Après avoir connu une envolée historique à plus de 6 000 FCFA le kilogramme, le cacao camerounais s’effondre. En ce début de campagne 2025-2026, la fève se négocie entre 2 639 et 2 839 FCFA au port de Douala, et à peine 2 400 à 2 700 FCFA dans les zones de production. Un revers inattendu pour les planteurs, alors que les autorités tablaient sur une fourchette optimiste de 3 200 à 5 400 FCFA le kilogramme. Cette dégringolade, révélée par le Système d’information des filières (SIF), traduit le retour brutal du Cameroun à la réalité d’un marché mondial qui, après trois années de tension, sature désormais de fèves.

Derrière cette chute, un bouleversement de l’équilibre international. L’Amérique latine, en particulier l’Équateur, inonde le marché. Le pays andin, dont la production dépasse désormais 650 000 tonnes, s’impose comme un nouveau géant du cacao et menace de détrôner le Ghana au deuxième rang mondial, derrière la Côte d’Ivoire. Résultat : une offre excédentaire estimée à 186 000 tonnes pour la campagne mondiale 2025-2026, selon les analystes des marchés de matières premières. Les coûts, qui avaient flambé durant la période 2022–2024 sous l’effet des aléas climatiques en Afrique de l’Ouest, ont perdu près d’un tiers de leur valeur depuis le début de l’année.
Pour le Cameroun, cette correction a un goût amer. Malgré une progression de 16 % des volumes exportés (309 528 tonnes entre août 2024 et juillet 2025 contre 266 710 l’année précédente), la filière risque de voir ses revenus chuter.
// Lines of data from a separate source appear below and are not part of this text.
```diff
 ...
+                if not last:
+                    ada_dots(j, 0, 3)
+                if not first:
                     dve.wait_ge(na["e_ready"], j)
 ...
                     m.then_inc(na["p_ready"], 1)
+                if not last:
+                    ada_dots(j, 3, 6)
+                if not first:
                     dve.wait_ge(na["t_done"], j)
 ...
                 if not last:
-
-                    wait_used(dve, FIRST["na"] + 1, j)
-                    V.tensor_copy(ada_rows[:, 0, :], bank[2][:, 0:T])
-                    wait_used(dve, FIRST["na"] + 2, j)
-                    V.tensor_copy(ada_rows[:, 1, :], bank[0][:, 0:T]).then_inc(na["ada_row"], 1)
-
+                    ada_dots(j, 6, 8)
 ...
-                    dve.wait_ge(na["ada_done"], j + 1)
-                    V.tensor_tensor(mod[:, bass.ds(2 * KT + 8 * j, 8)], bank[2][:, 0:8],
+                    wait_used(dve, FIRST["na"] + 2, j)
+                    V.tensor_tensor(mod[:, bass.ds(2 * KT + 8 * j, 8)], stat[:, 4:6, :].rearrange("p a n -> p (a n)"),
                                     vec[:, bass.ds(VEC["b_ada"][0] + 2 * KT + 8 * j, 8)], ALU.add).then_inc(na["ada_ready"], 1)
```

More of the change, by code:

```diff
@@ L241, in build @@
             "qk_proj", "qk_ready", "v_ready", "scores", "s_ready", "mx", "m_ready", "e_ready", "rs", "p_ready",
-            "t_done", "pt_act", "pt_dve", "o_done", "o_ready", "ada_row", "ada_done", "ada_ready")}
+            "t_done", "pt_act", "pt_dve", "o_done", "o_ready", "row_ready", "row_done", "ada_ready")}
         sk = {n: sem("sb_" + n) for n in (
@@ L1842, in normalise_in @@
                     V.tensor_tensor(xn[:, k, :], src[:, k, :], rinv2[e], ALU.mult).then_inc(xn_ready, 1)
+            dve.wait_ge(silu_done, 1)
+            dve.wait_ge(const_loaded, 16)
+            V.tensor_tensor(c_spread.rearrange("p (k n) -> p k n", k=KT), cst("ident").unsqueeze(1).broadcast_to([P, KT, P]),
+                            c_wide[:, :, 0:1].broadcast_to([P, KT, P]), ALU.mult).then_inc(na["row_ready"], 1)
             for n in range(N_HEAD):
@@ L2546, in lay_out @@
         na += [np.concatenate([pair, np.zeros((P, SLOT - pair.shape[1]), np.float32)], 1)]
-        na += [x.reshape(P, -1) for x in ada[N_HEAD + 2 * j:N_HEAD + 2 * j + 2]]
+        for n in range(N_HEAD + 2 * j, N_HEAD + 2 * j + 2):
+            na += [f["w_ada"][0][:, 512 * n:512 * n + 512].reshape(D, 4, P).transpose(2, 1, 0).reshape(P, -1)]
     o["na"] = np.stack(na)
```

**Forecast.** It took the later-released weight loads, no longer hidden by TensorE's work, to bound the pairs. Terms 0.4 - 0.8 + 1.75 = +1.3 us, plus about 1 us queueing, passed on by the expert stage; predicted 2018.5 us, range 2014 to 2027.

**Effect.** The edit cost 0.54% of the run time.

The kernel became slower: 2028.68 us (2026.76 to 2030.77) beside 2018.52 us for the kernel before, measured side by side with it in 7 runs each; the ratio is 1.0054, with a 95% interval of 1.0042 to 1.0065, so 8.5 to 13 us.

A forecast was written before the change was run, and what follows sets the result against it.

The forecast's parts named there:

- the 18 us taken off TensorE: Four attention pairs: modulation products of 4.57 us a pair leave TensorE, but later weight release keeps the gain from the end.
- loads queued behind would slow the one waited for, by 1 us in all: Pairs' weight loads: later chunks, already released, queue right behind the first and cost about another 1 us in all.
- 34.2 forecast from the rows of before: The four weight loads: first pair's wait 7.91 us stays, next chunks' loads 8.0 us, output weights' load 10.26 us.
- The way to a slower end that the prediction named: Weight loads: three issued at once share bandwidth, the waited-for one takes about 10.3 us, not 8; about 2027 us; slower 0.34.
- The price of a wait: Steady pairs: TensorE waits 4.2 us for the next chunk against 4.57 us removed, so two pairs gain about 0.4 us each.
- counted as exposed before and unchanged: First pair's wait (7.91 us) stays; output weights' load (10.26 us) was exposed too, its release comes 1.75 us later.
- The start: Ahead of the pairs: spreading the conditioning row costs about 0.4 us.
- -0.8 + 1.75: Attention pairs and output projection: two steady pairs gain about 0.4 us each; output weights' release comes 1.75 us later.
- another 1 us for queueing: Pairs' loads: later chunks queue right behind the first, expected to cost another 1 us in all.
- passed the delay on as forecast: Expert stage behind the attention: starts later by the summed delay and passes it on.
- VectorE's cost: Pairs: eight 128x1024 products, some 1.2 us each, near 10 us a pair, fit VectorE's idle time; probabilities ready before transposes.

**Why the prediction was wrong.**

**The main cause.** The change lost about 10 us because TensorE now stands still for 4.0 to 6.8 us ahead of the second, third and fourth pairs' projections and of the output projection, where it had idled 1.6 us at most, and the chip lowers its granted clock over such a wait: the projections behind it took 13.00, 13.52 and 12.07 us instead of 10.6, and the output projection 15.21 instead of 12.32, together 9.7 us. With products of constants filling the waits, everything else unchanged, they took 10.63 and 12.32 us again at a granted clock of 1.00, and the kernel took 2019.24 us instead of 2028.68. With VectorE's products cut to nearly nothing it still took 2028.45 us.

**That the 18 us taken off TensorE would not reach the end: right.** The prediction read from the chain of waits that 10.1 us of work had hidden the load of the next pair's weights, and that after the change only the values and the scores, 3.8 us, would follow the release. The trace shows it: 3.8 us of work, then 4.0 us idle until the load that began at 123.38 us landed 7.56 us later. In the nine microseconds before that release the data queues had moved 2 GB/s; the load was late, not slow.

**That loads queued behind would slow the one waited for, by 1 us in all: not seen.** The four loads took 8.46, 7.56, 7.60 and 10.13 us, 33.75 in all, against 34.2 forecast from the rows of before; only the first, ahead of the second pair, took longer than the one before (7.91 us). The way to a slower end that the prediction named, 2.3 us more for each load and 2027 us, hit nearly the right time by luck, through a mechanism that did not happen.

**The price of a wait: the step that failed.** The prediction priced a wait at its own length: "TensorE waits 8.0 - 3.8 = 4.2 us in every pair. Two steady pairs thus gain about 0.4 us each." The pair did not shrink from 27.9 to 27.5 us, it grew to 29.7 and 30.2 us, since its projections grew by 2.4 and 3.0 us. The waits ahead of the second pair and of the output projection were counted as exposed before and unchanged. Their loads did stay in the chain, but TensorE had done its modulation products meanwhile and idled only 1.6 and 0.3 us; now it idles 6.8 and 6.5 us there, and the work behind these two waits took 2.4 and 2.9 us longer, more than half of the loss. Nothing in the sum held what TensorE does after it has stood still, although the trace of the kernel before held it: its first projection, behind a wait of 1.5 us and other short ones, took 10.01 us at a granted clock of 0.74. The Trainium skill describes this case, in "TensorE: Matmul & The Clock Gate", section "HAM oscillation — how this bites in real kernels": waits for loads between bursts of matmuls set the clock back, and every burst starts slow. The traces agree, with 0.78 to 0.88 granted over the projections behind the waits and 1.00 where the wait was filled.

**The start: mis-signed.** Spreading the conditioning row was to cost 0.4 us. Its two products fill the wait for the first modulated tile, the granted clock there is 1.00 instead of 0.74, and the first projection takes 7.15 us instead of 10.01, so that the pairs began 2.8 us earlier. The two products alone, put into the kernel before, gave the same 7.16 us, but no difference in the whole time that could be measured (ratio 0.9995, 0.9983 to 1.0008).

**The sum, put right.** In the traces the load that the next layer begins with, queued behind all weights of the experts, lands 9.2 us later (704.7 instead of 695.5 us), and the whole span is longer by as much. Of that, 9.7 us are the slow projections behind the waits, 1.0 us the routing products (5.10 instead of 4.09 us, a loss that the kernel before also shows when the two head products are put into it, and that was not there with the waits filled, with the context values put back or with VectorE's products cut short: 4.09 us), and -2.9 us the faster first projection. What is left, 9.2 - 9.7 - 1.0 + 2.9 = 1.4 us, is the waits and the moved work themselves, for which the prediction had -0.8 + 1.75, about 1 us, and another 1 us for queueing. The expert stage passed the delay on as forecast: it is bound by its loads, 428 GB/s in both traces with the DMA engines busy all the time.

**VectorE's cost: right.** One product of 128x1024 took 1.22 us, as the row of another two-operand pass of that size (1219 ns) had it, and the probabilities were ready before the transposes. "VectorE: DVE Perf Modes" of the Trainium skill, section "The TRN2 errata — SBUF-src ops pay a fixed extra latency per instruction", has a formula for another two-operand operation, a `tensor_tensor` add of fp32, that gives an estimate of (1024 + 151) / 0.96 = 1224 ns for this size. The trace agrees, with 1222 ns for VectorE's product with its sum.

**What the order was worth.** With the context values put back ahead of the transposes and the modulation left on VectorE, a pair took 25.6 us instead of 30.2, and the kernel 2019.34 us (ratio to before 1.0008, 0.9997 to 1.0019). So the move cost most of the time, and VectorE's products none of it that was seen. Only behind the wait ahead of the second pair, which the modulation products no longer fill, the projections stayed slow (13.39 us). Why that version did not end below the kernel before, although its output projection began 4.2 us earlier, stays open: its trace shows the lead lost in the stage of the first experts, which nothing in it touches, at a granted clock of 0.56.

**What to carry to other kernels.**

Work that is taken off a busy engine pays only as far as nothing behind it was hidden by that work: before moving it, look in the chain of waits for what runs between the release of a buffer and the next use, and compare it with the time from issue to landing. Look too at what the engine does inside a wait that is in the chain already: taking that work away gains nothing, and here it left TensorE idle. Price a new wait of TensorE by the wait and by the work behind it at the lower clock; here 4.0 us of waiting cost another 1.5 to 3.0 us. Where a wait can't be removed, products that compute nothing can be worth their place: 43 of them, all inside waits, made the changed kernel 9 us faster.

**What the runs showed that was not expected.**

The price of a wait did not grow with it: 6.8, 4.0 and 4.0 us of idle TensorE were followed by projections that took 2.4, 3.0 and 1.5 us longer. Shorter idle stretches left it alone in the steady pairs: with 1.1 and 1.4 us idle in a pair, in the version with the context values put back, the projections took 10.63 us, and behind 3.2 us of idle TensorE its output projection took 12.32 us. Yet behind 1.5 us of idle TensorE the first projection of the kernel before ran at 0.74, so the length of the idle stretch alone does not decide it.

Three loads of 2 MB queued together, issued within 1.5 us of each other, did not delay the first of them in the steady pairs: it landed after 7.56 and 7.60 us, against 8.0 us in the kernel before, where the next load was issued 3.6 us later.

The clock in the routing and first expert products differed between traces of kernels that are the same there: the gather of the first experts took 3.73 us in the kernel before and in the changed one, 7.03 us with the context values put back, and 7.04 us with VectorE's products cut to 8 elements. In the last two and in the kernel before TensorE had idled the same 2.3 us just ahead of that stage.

L’embellie économique qu’avait apportée la flambée du cacao, contribuant à une croissance du PIB de 3,5 % en 2024, semble déjà compromise. Les producteurs, qui avaient investi sur la base de prix records, se retrouvent aujourd’hui piégés par un effondrement qu’aucune politique d’amortissement interne n’a anticipé.
Dans ce contexte, la question de la résilience du modèle camerounais se pose avec acuité. Dépendant des fluctuations de la Bourse de Londres, le pays subit de plein fouet la volatilité d’un marché dominé par les grandes puissances exportatrices et les traders internationaux. Sans mécanismes de stabilisation des revenus ni stratégie de transformation locale ambitieuse, le Cameroun reste prisonnier d’un cycle de dépendance qui fragilise à la fois les planteurs et l’économie nationale. L’euphorie du cacao à 6 000 FCFA paraît déjà loin ; place désormais à l’incertitude et au désarroi des campagnes.